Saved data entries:

:::::

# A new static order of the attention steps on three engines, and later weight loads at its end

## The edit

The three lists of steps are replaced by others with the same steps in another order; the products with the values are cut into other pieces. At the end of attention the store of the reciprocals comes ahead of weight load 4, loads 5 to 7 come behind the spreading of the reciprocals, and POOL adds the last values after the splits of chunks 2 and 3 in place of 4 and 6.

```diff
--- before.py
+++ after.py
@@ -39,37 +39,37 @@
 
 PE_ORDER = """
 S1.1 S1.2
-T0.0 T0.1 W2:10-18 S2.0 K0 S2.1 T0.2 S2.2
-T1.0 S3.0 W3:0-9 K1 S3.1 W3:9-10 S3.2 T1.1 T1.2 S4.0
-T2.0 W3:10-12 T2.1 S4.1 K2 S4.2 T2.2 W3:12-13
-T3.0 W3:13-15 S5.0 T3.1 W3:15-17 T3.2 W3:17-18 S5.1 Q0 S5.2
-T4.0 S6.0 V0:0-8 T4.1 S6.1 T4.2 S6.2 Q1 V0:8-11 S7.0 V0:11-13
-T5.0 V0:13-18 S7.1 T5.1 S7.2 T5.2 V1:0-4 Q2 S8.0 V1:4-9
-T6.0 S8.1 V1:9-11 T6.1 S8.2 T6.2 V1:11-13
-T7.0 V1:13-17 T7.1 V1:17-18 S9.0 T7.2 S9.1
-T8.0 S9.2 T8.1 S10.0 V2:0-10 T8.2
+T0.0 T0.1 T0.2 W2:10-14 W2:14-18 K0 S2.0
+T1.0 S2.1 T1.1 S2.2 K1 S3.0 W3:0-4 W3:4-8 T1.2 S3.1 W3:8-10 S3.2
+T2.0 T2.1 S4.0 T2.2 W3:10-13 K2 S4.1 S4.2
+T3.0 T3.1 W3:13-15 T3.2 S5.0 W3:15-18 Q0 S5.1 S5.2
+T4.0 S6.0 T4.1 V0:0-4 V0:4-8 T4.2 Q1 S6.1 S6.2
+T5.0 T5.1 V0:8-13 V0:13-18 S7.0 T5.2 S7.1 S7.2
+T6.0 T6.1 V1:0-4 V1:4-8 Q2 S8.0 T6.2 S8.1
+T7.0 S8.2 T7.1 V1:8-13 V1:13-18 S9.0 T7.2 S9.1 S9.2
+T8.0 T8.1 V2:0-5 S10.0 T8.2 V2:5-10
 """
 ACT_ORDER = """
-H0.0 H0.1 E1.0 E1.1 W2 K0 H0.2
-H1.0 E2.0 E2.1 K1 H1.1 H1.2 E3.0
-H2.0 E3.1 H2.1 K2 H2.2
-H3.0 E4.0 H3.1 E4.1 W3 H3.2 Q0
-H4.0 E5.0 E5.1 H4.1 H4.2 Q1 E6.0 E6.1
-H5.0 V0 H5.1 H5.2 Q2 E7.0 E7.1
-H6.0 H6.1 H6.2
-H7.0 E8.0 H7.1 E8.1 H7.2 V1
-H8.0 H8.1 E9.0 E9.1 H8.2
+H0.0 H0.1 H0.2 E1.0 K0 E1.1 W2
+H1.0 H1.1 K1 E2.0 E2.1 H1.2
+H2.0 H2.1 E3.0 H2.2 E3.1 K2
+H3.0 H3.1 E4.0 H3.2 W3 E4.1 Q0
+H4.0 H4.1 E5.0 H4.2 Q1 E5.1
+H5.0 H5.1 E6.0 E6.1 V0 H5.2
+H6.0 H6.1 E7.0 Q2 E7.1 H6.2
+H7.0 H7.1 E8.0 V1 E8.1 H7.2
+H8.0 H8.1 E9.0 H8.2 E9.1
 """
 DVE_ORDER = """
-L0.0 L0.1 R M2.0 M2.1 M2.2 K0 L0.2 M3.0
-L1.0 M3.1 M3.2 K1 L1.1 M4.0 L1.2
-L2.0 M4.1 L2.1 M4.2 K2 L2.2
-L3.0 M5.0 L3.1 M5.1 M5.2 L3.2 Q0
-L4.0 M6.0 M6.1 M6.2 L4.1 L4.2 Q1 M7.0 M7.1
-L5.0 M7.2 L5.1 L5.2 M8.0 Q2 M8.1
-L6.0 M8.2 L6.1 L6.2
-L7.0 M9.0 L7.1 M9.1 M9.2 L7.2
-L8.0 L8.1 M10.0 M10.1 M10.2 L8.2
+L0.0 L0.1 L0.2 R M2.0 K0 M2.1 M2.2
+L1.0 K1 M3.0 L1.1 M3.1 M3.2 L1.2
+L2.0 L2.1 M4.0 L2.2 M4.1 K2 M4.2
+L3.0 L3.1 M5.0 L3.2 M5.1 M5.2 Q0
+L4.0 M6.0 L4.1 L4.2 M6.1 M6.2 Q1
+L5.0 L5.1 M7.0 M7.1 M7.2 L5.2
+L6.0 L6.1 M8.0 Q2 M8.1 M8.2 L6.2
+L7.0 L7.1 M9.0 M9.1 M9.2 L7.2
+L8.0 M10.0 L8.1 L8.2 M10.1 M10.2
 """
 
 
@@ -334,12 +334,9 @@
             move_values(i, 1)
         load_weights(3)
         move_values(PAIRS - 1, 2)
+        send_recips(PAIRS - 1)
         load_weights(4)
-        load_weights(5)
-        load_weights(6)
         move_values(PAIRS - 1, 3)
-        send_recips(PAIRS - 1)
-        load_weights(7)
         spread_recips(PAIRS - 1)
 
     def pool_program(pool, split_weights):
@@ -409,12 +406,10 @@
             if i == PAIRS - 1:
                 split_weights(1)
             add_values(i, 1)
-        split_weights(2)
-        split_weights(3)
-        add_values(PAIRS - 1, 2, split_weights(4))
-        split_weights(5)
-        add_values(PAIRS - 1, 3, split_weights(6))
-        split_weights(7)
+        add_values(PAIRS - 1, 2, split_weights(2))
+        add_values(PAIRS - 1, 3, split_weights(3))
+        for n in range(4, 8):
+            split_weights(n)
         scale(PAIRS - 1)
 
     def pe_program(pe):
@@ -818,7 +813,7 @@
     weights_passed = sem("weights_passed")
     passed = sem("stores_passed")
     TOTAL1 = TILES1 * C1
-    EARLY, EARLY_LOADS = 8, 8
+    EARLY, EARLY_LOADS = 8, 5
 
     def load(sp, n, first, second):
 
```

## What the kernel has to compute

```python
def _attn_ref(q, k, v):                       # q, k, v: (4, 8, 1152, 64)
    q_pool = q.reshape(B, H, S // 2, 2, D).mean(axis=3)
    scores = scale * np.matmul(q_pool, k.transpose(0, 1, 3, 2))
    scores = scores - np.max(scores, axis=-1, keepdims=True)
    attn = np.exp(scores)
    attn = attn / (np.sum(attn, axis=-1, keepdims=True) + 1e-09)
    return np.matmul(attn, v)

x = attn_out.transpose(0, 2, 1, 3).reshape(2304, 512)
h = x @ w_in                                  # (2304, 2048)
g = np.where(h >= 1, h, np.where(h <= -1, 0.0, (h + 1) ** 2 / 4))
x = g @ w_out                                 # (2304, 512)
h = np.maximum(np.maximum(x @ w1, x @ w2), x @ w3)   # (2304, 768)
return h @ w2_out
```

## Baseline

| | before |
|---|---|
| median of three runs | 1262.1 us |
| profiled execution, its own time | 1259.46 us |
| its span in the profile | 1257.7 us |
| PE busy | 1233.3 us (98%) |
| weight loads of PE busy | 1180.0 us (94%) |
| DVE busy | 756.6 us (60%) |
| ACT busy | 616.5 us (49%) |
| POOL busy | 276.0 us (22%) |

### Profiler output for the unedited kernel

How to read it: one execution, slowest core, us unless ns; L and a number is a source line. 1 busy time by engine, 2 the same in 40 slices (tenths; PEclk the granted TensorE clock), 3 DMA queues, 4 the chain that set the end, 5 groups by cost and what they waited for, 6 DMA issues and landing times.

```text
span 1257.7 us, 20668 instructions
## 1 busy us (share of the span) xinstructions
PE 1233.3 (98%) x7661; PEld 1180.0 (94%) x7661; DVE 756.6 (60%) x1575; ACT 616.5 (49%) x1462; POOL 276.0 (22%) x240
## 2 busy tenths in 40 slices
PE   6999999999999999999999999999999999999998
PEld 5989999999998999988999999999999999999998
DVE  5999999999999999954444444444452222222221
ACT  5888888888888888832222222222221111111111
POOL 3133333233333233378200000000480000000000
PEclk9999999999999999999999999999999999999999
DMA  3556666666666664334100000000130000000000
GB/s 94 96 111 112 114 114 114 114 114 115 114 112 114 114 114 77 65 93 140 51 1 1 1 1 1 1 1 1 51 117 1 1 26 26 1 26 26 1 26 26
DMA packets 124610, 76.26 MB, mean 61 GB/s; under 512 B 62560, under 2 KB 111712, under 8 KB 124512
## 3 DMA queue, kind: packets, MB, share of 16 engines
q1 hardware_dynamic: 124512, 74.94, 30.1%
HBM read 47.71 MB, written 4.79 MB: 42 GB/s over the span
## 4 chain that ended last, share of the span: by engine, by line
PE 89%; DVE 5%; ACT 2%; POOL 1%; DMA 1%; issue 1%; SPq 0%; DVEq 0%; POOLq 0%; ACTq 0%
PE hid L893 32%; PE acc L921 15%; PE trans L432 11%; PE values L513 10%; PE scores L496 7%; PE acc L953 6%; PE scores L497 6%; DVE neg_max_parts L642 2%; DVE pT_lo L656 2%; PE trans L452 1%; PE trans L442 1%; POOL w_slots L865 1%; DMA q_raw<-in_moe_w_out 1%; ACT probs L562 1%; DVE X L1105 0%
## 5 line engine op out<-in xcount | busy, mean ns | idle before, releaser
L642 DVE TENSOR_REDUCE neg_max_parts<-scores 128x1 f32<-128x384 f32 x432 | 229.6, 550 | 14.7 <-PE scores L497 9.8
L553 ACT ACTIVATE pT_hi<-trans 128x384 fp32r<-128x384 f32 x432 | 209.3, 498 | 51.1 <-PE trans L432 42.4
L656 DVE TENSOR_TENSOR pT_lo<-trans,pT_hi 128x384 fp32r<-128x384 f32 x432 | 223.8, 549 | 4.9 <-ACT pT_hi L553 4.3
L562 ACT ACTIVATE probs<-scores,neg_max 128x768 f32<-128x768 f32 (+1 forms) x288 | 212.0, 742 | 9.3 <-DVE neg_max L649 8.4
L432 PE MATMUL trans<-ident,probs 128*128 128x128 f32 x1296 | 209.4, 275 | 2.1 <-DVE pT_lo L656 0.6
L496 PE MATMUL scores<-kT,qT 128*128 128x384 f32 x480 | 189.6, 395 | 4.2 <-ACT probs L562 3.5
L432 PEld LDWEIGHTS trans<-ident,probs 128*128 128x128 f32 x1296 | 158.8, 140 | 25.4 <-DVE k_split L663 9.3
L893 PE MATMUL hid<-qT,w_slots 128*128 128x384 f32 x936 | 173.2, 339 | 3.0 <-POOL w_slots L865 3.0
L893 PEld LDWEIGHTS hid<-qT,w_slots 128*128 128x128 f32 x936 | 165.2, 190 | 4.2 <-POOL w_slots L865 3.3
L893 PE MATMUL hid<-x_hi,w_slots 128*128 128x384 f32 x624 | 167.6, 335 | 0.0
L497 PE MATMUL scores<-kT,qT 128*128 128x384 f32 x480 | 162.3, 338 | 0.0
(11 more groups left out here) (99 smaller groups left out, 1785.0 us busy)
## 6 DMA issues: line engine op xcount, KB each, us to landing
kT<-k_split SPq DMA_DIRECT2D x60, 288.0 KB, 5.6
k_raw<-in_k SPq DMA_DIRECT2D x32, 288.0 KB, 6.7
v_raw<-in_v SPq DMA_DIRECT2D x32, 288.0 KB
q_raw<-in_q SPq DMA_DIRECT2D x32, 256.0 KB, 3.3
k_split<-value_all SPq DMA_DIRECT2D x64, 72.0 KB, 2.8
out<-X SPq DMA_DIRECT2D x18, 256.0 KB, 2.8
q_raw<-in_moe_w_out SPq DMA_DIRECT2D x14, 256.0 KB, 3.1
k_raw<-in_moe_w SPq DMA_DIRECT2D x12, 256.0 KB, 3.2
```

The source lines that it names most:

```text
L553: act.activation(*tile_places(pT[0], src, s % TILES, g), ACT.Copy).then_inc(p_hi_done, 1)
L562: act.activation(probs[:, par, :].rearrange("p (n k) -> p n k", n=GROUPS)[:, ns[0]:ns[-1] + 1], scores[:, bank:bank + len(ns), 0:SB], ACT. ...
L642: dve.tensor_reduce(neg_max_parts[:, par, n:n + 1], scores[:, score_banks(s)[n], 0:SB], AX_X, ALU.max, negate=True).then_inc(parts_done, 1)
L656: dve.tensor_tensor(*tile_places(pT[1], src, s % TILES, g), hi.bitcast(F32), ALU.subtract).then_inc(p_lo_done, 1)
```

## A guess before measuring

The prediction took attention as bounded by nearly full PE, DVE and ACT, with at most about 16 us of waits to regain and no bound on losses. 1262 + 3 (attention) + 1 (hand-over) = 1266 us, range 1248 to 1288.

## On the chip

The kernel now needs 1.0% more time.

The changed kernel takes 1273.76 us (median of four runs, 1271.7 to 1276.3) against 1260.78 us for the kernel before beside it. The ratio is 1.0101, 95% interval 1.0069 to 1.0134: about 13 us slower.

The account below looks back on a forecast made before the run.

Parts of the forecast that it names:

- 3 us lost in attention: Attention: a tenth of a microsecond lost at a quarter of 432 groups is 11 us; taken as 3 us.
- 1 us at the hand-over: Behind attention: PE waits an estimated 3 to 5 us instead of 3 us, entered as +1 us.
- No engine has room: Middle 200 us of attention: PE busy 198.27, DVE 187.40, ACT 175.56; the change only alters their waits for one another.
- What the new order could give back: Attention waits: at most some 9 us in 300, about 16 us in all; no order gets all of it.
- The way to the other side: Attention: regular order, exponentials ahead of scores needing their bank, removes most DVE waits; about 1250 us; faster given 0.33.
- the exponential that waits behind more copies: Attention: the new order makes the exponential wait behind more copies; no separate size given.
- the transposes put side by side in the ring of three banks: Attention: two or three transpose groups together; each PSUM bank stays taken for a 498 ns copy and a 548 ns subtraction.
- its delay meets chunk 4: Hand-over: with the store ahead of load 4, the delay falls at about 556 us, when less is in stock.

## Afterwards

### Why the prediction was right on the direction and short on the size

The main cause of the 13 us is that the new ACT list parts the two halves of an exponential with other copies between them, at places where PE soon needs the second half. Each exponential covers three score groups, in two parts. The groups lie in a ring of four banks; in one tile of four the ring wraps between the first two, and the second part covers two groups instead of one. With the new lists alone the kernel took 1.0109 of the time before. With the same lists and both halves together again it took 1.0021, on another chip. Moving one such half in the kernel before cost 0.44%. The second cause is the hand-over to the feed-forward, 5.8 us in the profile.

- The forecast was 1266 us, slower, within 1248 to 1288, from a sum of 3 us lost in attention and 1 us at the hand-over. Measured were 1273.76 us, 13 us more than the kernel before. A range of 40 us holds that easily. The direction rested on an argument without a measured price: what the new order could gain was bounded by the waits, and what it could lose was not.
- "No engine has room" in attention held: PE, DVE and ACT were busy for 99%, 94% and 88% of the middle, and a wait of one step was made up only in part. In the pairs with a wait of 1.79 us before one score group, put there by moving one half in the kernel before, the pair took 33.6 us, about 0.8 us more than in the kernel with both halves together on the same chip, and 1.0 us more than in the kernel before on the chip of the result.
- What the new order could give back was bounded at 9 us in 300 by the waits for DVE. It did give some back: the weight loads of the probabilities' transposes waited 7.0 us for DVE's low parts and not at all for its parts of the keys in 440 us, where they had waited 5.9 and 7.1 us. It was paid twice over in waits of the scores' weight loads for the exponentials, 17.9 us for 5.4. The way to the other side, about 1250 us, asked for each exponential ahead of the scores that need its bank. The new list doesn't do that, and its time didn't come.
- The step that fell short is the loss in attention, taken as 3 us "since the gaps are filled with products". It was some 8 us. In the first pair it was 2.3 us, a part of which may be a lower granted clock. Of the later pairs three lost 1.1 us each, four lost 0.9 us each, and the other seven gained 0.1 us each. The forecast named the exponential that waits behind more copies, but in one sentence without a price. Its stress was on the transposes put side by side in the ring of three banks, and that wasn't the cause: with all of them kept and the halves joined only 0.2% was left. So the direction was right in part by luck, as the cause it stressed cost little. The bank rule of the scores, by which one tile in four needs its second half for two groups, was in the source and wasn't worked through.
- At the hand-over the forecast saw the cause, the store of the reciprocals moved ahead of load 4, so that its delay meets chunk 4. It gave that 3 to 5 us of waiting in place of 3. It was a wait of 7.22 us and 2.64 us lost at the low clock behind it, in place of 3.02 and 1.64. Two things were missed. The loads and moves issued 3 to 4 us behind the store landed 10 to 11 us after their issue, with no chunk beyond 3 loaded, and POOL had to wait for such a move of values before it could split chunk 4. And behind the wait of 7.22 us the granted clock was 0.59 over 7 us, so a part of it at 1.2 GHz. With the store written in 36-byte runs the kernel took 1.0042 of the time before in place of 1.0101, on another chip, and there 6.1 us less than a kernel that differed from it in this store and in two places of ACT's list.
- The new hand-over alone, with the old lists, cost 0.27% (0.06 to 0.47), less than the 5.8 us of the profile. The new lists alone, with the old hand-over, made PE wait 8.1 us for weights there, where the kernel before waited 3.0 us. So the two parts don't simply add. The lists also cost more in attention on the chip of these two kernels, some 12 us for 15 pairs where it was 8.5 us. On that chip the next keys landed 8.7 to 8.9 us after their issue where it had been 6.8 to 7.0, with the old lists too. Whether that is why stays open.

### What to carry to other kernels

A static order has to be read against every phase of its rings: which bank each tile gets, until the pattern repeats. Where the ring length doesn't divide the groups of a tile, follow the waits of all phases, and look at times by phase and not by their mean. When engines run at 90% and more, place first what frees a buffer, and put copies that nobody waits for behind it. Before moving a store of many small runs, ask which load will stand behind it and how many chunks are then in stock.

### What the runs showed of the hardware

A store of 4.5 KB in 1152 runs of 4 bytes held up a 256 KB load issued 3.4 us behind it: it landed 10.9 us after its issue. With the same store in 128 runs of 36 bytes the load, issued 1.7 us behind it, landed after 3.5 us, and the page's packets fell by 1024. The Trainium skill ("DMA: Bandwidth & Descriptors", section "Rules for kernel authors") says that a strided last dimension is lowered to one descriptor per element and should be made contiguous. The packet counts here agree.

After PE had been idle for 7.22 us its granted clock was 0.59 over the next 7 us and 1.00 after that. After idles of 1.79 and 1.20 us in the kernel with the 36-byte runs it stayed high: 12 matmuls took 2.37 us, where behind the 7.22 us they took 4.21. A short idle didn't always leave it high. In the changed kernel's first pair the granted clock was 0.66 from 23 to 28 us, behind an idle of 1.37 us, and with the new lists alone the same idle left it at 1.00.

:::::

→ **ASSIGNED TASK**
Looking at the data above, show all lines where the word "span" occurs.

→ **RESPONSE TO THE EXERCISE**
| its span in the profile | 1257.7 us |
span 1257.7 us, 20668 instructions
## 1 busy us (share of the span) xinstructions
HBM read 47.71 MB, written 4.79 MB: 42 GB/s over the span
## 4 chain that ended last, share of the span: by engine, by line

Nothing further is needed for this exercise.